Depuis le 2 août 2026, si vous publiez du contenu généré par IA à des personnes dans l'UE, vous devez étiqueter clairement deux choses : les deepfakes (images, audio ou vidéo réalistes créés ou modifiés par IA), et les textes rédigés par IA sur des sujets d'intérêt public n'ayant pas fait l'objet d'une révision éditoriale humaine. Cela vient de l'article 50 du règlement européen sur l'IA. La règle s'applique à l'entreprise qui publie le contenu, pas seulement à qui a construit l'IA, et elle vous atteint où que vous soyez si votre audience est dans l'UE. Étiqueter les nouveaux deepfakes est obligatoire dès maintenant, sans période de grâce.
La semaine dernière, nous avons vu la règle selon laquelle votre chatbot doit dire qu'il est une IA. La règle de cette semaine en est la proche cousine, et elle concerne quiconque crée du contenu : marketeurs, agences, médias et créateurs. Si votre travail implique des images, vidéos, audio ou certains textes générés par IA, vous avez désormais le devoir de rendre cette implication de l'IA visible pour votre audience. Décortiquons exactement ce qui doit être étiqueté, ce qui ne l'est pas, et comment le faire.
Ce que dit vraiment la règle
L'article 50 du règlement européen sur l'IA exige que le contenu généré par IA soit déclaré comme tel, afin que les gens ne soient pas induits à croire réel ce qui est artificiel. L'obligation vise deux catégories précises. La première, les deepfakes, définis comme des images, audio ou vidéos générés ou manipulés par IA qui ressemblent à des personnes, objets ou événements réels et pourraient sembler faussement authentiques. Si vous en publiez un, vous devez déclarer clairement qu'il est généré ou manipulé artificiellement. La seconde, les textes générés par IA publiés pour informer le public sur des sujets d'intérêt public, qui doivent être déclarés comme générés par IA sauf si un humain en a assumé la responsabilité éditoriale.

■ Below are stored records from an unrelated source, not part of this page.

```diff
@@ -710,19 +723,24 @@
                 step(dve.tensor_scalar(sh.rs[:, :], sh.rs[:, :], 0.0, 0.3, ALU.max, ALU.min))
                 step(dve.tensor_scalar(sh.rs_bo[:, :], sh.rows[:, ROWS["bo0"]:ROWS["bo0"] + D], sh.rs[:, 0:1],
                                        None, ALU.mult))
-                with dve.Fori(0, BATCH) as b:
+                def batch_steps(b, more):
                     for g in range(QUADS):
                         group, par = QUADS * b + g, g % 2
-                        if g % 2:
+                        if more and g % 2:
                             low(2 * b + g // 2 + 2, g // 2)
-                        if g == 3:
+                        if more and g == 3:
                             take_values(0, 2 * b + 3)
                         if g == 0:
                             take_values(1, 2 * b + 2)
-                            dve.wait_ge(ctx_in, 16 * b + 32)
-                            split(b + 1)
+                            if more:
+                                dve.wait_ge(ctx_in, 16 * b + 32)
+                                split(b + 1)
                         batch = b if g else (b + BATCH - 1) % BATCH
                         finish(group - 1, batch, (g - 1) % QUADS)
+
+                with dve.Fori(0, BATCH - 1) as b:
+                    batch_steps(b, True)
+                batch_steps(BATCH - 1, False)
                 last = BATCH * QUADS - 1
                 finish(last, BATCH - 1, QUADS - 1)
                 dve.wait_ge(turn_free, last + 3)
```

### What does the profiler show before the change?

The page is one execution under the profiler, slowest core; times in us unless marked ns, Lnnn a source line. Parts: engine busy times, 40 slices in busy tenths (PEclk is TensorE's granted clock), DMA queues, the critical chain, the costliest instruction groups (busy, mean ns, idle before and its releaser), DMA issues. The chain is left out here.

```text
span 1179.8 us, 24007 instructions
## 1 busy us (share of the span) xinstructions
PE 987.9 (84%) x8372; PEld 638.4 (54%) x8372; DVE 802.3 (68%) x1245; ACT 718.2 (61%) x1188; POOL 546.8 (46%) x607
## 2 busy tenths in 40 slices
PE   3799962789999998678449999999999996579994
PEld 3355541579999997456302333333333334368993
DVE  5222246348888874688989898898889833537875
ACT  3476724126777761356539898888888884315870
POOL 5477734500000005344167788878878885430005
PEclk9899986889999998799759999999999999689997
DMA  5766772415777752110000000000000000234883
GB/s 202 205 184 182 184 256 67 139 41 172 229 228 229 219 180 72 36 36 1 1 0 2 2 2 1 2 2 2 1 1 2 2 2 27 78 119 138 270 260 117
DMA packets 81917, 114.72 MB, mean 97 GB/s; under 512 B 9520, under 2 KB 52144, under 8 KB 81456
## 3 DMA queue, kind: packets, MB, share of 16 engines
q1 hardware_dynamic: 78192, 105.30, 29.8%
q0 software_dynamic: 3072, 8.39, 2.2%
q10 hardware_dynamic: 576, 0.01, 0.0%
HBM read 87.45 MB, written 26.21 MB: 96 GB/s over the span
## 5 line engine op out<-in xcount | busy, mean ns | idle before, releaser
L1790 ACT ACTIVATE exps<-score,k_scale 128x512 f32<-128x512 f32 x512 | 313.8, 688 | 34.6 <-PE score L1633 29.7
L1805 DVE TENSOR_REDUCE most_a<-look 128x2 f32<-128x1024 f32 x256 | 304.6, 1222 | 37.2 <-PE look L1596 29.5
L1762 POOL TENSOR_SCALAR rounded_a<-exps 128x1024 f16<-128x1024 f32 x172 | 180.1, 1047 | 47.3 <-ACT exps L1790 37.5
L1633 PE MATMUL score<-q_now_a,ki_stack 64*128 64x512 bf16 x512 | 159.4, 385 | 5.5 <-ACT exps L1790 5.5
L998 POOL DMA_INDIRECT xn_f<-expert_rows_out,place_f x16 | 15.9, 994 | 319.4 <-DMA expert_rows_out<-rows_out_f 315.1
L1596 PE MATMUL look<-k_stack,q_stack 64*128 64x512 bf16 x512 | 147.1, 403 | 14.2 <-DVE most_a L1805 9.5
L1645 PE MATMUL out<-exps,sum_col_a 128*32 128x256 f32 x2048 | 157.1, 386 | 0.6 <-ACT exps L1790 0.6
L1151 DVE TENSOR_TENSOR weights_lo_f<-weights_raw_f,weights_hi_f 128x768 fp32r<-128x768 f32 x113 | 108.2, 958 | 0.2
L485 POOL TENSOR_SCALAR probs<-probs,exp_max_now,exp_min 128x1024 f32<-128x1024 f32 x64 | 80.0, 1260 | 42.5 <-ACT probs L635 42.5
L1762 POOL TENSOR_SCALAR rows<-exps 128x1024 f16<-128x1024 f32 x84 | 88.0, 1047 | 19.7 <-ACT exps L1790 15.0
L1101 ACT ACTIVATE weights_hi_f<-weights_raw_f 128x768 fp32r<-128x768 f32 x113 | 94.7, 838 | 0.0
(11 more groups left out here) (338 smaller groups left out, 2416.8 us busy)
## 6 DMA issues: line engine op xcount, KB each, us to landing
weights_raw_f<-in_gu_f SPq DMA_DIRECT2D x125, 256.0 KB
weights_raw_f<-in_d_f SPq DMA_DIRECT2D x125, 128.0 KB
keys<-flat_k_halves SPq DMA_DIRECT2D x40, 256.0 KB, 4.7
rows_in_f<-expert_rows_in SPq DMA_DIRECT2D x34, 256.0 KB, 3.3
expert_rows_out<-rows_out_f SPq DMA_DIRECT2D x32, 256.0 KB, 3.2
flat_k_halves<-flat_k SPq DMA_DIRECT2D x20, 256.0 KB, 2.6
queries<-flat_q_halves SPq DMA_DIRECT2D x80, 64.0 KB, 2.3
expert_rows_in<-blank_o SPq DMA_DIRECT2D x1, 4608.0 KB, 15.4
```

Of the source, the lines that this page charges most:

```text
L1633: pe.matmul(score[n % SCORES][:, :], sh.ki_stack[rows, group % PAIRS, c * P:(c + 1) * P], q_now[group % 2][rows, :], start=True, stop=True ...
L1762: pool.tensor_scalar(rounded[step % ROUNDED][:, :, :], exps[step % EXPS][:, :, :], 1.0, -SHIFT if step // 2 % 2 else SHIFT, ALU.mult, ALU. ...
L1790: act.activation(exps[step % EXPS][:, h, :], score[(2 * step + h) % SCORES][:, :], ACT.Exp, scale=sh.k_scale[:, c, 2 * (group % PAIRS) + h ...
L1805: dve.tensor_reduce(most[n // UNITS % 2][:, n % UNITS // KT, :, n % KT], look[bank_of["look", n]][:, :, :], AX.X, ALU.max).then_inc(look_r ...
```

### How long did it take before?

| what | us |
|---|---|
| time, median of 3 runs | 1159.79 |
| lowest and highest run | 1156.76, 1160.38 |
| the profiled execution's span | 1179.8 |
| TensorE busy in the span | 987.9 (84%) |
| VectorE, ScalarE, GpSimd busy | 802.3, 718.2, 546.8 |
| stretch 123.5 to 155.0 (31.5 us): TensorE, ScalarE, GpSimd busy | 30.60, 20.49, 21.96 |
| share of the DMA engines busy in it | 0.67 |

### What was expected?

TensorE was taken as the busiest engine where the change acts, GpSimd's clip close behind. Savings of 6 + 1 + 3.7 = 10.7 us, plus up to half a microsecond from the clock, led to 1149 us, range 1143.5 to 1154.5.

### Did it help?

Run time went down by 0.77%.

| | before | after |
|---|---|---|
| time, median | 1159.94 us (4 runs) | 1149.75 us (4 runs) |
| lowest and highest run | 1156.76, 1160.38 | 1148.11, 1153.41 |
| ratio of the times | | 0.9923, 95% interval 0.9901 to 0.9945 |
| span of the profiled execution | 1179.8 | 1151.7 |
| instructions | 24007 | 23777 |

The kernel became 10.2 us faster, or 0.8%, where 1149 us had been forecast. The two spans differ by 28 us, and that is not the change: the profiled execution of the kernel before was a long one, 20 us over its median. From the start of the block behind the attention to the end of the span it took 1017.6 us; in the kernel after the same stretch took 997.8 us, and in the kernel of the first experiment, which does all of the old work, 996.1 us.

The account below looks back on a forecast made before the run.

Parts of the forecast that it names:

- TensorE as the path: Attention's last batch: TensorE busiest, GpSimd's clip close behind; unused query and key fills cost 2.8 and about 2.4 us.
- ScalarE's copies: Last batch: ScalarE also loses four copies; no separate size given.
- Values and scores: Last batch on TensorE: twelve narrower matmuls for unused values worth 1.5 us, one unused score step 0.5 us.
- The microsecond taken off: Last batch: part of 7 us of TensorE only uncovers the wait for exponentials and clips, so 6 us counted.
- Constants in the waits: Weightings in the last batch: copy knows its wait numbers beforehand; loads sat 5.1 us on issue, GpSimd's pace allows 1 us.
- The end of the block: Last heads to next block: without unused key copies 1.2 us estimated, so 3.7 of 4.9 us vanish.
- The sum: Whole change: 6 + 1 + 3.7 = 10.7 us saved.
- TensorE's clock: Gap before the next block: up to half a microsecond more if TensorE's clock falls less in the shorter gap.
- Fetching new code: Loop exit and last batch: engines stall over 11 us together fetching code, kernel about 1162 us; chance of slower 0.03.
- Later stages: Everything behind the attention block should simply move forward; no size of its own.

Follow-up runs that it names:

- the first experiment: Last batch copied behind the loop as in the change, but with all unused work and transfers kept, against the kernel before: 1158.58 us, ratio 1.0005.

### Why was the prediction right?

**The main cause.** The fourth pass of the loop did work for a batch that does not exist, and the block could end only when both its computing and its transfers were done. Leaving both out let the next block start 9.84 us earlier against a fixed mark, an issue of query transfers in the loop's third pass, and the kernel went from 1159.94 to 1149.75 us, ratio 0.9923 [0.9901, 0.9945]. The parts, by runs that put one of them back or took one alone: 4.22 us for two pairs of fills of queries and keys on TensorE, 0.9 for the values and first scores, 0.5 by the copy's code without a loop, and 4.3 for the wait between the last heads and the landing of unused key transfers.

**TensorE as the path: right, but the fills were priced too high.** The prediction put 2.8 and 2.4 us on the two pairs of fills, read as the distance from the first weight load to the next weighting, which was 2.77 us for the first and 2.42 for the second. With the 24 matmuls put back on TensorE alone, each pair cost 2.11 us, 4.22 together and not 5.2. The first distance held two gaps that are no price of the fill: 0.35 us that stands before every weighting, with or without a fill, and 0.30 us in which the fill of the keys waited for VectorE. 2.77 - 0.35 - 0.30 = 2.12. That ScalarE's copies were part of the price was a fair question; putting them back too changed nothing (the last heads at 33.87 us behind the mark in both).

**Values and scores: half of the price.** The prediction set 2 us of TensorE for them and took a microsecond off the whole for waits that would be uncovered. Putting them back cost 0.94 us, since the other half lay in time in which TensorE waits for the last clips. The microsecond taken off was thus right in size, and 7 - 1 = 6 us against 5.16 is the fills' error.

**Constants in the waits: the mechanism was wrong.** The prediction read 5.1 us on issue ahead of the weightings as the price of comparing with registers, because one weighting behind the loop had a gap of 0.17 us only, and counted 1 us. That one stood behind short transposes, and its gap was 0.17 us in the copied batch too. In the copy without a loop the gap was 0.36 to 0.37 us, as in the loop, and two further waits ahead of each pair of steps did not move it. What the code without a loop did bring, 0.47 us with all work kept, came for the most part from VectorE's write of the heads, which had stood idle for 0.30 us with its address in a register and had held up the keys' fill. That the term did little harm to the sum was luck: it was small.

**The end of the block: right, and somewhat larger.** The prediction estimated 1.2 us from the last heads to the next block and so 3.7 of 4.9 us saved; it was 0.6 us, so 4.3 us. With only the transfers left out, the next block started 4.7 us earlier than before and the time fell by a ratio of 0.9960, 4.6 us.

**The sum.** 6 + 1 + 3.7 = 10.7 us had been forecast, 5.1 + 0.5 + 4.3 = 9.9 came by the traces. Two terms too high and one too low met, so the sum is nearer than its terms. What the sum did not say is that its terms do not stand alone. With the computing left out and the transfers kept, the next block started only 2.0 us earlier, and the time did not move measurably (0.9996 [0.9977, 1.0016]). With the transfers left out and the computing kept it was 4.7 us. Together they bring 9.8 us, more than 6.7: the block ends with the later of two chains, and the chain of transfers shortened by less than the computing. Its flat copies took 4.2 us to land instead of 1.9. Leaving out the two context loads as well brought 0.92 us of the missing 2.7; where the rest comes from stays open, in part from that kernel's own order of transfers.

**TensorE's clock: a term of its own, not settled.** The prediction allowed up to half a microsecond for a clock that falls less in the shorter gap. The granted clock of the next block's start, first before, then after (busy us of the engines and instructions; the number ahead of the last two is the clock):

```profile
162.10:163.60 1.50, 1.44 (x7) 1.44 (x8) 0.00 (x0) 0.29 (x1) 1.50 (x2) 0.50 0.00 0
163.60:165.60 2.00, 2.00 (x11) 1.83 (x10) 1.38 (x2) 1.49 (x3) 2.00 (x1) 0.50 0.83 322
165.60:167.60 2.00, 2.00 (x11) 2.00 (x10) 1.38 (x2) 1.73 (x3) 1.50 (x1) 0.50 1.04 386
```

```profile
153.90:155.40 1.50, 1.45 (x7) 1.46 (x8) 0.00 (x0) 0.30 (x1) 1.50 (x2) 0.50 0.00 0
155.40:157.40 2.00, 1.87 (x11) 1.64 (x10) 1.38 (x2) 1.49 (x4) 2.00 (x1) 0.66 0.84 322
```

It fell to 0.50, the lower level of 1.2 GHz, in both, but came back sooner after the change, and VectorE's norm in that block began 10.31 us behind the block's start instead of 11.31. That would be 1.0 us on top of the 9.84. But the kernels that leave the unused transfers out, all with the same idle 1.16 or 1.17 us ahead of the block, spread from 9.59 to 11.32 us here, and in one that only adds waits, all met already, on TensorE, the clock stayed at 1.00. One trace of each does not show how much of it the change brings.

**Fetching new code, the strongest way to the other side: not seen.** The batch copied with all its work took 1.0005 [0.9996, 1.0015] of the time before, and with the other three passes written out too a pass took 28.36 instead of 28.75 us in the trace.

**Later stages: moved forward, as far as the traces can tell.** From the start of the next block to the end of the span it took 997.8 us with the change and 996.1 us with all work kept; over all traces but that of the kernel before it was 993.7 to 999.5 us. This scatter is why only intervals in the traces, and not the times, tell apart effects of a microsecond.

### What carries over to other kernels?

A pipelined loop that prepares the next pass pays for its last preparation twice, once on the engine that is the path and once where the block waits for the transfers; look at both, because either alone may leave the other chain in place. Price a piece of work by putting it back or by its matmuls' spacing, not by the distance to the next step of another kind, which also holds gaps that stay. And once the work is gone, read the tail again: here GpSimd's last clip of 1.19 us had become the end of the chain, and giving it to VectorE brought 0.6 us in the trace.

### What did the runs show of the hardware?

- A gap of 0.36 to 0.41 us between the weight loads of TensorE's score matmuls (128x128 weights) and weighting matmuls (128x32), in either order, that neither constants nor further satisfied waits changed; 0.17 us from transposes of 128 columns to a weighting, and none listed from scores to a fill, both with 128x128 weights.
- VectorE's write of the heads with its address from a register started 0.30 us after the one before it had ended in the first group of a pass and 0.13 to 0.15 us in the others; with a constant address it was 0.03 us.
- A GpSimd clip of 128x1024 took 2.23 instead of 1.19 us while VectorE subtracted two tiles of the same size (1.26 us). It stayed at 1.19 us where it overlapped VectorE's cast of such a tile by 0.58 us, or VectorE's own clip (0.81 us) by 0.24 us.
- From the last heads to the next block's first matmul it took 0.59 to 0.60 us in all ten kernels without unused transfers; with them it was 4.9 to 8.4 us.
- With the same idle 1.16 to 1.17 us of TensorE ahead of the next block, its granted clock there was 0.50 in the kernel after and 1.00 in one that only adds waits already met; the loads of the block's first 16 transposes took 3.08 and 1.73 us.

Le devoir pèse sur le déployeur, c'est-à-dire l'organisation qui publie professionnellement le contenu et le place devant les gens, qu'elle ait construit l'IA sous-jacente ou non. Ainsi, une équipe marketing utilisant un outil tiers pour générer une vidéo réaliste d'une personne est responsable de son étiquetage, même si elle n'a pas construit le modèle.
Il y a ici deux échéances distinctes, et les confondre est une erreur fréquente. Le devoir d'étiqueter les nouveaux deepfakes et textes d'intérêt public, la partie sur laquelle la plupart des entreprises doivent agir, s'applique maintenant, depuis le 2 août 2026, sans période de grâce pour le contenu créé à partir de cette date. Une obligation distincte et plus technique, pesant sur les fournisseurs qui construisent les systèmes d'IA générative, celle d'intégrer des marques lisibles par machine comme des filigranes, bénéficie d'une période de grâce jusqu'au 2 décembre 2026 pour les systèmes déjà sur le marché, avec l'interopérabilité de détection due pour février 2027. En bref : si vous publiez du contenu IA, votre devoir d'étiquetage est actif aujourd'hui. Le contenu créé avant le 2 août n'a pas besoin d'étiquetage rétroactif.
Qui doit se conformer
Cela s'applique à toute entreprise ou personne publiant professionnellement du contenu généré par IA à une audience incluant des personnes dans l'UE. Si vous menez des campagnes marketing avec des visuels générés par IA, produisez des médias avec des voix ou avatars synthétiques, créez de la vidéo IA pour des clients, ou publiez des articles rédigés par IA sur l'actualité, vous êtes dans le champ. Comme pour toute partie du règlement, la géographie ne vous exempte pas : une entreprise basée n'importe où dans le monde est concernée dès lors que son contenu généré par IA atteint des personnes dans l'UE. C'est la même portée extraterritoriale, l'effet Bruxelles, qui traverse tout le règlement.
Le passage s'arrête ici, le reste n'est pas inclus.